Goal of the exercise =
List all lines of the data containing the word "packets".

Information shown =
BEGIN

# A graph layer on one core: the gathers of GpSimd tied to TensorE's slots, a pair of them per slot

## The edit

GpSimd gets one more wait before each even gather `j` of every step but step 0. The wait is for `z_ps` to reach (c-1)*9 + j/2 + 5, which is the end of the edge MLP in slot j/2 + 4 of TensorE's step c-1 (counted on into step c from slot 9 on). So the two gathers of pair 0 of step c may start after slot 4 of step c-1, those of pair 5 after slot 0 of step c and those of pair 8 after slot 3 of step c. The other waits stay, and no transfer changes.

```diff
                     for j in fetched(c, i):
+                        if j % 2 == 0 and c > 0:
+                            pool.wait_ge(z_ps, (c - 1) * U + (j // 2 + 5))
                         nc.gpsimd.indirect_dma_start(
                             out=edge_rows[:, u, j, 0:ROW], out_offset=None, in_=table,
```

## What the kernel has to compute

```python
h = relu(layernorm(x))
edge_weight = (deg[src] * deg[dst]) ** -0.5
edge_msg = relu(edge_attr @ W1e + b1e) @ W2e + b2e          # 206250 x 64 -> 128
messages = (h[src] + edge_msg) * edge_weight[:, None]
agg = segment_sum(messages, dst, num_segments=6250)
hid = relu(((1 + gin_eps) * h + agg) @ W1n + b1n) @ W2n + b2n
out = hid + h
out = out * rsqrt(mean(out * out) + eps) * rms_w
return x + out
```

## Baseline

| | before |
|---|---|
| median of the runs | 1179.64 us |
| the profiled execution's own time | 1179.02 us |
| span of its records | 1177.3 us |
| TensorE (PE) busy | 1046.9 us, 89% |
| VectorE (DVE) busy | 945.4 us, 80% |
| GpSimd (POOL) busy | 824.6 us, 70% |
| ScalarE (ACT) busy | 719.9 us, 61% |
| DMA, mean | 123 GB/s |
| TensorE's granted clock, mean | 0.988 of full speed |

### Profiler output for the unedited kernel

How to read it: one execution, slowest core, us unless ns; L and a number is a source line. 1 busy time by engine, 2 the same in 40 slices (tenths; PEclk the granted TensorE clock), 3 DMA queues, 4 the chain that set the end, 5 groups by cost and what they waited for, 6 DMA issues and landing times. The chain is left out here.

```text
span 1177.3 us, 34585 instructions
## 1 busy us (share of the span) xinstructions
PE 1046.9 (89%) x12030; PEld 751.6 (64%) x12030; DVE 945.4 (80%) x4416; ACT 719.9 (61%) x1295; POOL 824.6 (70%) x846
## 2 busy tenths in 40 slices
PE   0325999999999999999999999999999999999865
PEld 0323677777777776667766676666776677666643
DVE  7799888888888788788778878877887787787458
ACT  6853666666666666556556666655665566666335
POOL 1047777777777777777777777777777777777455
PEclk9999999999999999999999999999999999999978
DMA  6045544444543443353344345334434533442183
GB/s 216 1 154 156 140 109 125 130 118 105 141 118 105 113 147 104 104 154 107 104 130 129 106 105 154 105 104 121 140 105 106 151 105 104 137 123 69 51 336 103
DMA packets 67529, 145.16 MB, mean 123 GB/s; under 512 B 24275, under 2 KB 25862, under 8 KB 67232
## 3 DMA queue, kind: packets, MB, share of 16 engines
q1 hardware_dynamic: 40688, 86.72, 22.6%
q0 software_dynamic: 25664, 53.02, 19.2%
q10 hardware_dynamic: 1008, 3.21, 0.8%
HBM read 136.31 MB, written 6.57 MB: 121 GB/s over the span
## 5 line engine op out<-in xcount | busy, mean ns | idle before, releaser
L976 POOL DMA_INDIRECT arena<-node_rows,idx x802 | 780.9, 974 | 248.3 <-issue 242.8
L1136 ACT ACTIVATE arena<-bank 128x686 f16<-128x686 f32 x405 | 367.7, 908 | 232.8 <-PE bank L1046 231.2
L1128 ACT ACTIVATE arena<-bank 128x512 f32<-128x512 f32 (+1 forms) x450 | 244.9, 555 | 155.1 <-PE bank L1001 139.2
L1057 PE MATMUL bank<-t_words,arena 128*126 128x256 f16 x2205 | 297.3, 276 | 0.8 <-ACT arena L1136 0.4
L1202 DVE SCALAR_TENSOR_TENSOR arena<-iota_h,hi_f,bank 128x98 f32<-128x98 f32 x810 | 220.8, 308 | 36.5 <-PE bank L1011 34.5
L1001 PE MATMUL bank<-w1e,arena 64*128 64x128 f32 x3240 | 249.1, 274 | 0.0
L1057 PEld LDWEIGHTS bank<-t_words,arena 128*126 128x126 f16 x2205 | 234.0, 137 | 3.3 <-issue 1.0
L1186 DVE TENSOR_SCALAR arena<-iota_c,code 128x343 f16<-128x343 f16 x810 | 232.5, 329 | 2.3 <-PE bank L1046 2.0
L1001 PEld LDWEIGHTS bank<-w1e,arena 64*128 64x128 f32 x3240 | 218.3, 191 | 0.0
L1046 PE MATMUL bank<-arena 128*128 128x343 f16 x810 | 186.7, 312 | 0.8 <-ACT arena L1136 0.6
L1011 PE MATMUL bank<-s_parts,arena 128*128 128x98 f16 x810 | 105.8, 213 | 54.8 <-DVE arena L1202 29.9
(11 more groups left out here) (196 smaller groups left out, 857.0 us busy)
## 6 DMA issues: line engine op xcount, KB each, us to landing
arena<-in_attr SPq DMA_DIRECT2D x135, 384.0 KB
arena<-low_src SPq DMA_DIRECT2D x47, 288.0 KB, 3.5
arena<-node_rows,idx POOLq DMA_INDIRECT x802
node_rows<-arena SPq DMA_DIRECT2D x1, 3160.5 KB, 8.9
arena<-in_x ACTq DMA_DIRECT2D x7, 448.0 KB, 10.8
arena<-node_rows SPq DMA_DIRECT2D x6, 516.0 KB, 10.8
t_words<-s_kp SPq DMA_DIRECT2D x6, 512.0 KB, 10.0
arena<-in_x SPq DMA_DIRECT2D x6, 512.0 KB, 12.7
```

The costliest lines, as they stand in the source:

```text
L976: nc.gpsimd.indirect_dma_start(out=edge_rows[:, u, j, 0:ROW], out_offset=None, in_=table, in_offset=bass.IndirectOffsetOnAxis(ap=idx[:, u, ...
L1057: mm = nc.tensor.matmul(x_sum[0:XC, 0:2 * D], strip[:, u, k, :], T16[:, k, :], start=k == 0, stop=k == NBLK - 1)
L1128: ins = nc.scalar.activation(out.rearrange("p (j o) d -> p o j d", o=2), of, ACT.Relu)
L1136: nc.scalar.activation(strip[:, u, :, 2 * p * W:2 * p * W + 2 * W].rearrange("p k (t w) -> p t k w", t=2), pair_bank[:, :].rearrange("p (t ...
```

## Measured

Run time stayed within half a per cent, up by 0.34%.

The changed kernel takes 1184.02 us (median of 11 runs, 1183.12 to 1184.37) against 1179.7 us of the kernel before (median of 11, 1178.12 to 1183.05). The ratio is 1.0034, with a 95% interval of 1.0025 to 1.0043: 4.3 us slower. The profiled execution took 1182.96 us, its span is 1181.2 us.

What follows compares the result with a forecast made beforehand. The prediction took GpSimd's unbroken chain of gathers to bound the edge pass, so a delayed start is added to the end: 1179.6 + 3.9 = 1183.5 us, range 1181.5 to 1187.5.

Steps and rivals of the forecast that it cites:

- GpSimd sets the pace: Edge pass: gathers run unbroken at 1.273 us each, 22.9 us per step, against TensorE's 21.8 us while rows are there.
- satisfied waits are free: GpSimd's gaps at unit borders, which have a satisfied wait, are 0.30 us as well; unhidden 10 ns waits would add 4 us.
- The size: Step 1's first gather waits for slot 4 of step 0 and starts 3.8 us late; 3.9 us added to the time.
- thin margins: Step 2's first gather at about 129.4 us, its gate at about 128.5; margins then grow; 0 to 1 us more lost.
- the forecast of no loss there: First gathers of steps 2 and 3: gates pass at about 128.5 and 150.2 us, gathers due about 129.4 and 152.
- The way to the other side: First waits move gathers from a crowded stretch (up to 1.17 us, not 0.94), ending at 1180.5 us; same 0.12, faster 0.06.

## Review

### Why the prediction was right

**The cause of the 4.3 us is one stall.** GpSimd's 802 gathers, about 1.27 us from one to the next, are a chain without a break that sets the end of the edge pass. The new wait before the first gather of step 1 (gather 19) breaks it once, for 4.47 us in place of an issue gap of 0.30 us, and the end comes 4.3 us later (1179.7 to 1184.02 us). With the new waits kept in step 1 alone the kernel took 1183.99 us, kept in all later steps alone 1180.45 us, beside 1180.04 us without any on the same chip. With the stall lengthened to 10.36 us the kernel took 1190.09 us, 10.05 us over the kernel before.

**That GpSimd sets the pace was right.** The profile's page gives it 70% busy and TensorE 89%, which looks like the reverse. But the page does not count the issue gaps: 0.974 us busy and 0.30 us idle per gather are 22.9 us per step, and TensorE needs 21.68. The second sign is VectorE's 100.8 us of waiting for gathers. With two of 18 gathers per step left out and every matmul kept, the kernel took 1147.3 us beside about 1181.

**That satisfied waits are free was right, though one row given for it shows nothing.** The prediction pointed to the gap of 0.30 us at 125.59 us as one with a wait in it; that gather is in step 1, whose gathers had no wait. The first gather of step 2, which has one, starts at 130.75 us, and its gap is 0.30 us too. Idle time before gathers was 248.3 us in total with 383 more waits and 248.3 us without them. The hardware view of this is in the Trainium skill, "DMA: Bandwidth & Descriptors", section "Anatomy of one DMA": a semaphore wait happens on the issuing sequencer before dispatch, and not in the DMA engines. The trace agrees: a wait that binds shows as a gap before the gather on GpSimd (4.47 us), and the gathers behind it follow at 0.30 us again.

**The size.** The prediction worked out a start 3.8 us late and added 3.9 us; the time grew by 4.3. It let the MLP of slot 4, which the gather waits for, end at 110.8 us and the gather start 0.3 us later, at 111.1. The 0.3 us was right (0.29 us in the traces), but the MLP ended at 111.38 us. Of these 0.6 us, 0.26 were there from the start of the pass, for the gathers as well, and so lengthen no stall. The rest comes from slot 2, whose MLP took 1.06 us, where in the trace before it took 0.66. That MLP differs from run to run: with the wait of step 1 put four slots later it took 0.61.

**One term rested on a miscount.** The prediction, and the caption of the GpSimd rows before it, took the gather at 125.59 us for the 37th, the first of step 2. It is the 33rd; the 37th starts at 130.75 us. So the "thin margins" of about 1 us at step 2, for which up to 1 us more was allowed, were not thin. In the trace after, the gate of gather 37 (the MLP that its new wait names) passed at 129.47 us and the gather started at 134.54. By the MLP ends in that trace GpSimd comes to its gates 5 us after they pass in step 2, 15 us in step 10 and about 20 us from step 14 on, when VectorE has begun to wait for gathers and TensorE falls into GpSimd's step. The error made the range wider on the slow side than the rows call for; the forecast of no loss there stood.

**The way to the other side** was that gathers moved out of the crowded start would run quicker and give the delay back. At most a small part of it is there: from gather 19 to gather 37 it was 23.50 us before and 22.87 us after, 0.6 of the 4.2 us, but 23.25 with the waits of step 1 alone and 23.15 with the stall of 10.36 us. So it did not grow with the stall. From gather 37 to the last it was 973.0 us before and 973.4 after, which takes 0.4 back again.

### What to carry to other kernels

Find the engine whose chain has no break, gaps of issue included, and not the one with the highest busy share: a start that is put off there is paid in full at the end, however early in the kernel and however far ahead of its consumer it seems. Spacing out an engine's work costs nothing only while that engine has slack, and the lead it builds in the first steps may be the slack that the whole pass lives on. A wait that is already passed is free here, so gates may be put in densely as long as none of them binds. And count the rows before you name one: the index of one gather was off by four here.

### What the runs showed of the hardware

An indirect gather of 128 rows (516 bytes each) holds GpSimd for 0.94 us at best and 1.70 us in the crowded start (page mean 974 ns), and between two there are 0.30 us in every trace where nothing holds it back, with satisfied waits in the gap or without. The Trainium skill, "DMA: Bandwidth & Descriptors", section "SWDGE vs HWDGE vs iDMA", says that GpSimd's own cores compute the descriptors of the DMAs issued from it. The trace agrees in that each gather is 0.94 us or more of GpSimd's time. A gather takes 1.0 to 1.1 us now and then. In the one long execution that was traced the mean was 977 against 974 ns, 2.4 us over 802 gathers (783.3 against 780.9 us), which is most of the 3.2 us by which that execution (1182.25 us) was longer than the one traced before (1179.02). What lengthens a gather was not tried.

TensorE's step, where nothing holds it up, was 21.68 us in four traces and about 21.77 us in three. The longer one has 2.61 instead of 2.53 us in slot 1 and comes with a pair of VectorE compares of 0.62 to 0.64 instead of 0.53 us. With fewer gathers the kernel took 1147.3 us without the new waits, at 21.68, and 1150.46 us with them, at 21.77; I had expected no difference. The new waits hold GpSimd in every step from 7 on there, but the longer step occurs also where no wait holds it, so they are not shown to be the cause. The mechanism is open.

END

Output below =
DMA packets 67529, 145.16 MB, mean 123 GB/s; under 512 B 24275, under 2 KB 25862, under 8 KB 67232
## 3 DMA queue, kind: packets, MB, share of 16 engines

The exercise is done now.